Wir haben in den Anmerkungen nur bei ganz wenigen Gelegenheiten auf Irrtümer und Entgleisungen K.E. Neumanns hingewiesen, da wir dieses Werk nicht durch Polemik belasten wollten. Der Pāli-Kenner wird bei Heranziehung des Textes die Abweichungen beider Übersetzungen beurteilen können, und für den Nichtkenner der Originalsprache sind ja Übersetzungen weitgehend Vertrauenssache, was dazu angetan sein sollte, das Verantwortungsgefühl der Übersetzer zu schärfen.

 

Als eine weitere Rechtfertigung dieser Neu-Ausgabe des Sn darf der umfangreiche erläuternde Teil gelten, der neben eigenen Anmerkungen des Übersetzers vor allem die alten traditionellen Kommentarwerke benutzt und zitiert.
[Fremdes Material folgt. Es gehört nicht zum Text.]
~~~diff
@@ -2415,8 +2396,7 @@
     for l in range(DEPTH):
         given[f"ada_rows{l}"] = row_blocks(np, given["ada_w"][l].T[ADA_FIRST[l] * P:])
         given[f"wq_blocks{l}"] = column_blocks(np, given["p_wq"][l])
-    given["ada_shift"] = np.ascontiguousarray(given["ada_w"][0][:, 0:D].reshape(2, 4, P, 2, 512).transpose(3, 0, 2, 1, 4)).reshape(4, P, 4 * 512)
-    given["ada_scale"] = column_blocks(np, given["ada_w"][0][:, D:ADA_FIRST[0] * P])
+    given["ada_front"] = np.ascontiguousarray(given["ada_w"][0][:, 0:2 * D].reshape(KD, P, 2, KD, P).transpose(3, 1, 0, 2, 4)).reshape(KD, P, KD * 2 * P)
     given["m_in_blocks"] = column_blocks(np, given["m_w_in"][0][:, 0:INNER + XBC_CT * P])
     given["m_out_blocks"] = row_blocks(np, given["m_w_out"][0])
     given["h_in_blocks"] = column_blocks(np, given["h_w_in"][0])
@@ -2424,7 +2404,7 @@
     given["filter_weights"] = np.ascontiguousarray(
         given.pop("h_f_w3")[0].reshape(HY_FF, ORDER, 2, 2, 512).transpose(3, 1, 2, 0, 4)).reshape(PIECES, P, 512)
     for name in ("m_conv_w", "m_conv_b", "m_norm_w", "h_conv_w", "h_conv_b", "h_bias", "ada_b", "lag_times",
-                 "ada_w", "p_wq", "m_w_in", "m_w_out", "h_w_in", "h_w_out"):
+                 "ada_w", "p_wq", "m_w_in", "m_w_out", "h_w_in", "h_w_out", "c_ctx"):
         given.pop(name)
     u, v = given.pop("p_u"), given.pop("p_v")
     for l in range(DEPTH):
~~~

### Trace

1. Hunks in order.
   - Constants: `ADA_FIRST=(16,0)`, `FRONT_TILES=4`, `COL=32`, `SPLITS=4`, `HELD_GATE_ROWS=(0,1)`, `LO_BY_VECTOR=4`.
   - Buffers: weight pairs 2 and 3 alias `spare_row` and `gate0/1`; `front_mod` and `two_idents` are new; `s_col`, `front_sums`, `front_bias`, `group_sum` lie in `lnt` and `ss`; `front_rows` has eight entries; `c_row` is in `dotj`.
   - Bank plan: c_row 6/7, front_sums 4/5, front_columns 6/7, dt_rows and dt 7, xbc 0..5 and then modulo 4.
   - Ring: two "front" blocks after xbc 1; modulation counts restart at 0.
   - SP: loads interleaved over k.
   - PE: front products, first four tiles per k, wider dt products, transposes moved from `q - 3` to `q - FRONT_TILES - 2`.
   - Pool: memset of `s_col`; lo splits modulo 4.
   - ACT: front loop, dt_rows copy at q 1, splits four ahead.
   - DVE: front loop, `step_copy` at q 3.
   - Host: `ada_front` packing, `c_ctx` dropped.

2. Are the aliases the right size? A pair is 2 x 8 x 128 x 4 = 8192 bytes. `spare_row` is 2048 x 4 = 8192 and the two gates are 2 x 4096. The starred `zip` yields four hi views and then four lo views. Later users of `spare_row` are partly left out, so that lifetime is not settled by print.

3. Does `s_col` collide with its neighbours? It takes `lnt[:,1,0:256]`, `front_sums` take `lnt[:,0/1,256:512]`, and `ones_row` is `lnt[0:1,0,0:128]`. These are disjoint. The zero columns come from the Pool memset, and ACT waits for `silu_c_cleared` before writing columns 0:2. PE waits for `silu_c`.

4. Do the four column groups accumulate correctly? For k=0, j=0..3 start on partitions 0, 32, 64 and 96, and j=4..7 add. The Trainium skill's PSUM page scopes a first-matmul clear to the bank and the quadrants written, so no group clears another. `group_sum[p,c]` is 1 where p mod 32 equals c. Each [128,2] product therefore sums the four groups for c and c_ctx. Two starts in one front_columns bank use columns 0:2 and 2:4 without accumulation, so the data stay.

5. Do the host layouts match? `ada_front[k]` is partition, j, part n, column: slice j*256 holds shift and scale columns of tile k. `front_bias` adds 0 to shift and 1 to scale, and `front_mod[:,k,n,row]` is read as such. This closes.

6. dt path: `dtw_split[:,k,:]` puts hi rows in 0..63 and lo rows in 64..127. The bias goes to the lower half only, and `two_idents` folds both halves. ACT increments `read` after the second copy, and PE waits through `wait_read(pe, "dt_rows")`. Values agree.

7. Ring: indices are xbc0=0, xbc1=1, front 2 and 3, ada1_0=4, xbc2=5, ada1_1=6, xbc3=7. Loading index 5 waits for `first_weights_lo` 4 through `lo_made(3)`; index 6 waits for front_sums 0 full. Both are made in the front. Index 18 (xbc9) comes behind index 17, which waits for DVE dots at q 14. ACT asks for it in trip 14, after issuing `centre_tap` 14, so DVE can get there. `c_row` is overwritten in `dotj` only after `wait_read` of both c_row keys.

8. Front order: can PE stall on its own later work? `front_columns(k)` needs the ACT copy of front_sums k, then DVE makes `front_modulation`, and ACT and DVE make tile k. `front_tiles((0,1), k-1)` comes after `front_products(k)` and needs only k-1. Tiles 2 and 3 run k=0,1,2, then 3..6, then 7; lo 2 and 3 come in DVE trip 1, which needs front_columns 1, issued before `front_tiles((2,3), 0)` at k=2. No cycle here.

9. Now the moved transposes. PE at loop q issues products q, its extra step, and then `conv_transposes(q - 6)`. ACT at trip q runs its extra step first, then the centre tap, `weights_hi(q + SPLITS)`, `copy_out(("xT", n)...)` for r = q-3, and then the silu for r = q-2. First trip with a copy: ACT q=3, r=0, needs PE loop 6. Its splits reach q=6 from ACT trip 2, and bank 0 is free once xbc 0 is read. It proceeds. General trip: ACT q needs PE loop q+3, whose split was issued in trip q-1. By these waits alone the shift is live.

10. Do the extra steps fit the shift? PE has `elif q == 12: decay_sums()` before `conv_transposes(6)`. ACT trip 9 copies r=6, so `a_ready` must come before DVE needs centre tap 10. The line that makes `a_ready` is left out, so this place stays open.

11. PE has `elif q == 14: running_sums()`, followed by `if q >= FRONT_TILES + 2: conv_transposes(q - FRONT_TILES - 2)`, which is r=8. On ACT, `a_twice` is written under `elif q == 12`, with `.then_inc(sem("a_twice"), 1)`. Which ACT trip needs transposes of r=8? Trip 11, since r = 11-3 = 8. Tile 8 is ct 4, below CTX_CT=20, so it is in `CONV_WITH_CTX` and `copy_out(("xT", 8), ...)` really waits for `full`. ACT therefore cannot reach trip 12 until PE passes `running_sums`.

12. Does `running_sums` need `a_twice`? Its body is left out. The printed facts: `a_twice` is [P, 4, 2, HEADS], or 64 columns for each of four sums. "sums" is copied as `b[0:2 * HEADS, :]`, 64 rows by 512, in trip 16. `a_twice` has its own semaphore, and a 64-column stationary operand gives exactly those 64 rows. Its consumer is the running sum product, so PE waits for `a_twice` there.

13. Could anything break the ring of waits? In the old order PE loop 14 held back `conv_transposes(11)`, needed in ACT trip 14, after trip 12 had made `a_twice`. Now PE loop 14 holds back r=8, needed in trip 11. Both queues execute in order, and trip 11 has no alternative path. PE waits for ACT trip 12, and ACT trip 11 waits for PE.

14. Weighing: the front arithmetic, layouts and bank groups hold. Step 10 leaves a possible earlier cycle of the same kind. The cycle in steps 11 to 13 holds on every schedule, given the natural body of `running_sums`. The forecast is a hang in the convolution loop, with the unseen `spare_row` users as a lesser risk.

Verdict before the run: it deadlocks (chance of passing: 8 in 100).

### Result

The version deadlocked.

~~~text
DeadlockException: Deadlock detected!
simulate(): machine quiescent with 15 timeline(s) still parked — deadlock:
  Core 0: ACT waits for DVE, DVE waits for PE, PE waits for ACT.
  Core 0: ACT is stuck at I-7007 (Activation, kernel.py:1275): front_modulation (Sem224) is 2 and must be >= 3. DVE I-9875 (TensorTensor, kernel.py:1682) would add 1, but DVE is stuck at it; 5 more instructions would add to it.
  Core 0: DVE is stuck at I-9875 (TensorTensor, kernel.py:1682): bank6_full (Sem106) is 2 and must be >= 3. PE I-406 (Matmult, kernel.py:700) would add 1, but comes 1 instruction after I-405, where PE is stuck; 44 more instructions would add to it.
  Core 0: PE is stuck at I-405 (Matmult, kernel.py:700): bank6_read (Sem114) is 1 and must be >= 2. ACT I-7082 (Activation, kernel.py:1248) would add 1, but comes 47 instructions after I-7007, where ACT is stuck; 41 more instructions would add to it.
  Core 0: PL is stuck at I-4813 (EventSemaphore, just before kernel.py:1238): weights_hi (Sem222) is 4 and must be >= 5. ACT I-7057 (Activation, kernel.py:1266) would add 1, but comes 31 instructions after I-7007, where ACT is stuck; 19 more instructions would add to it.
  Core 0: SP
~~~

Auch unter anderssprachigen Übersetzungen ist dies die erste voll kommentierte Ausgabe des Sn. Dieser Kommentar-Teil ist nicht als ein für den Laien meist unverständlicher gelehrter Anmerkungs-Apparat gedacht, sondern als eine wirkliche Lese- und Studienhilfe. Er wird daher allen denen willkommen sein, die sich mit dem Sn so eingehend und liebevoll beschäftigen, wie es dieses Werk verdient. Die hier erstmalig übersetzten größeren Auszüge aus den alten Kommentarwerken sind jedoch auch um ihrer selbst willen beachtenswert.

 

Philologische Anmerkungen wurden auf ein Mindestmaß von solchen beschränkt, die dem Sinnverständnis förderlich sind. Es wurde versucht, sie so zu halten, daß sie auch für einen Nichtkenner des Pāli soweit verständlich sind, wie es für ihn von Interesse sein kann. Der Übersetzer hielt es ferner für seine Pflicht, in diesen Anmerkungen auf schwierige Stellen und unsichere Wiedergaben hinzuweisen und sie kurz zu diskutieren.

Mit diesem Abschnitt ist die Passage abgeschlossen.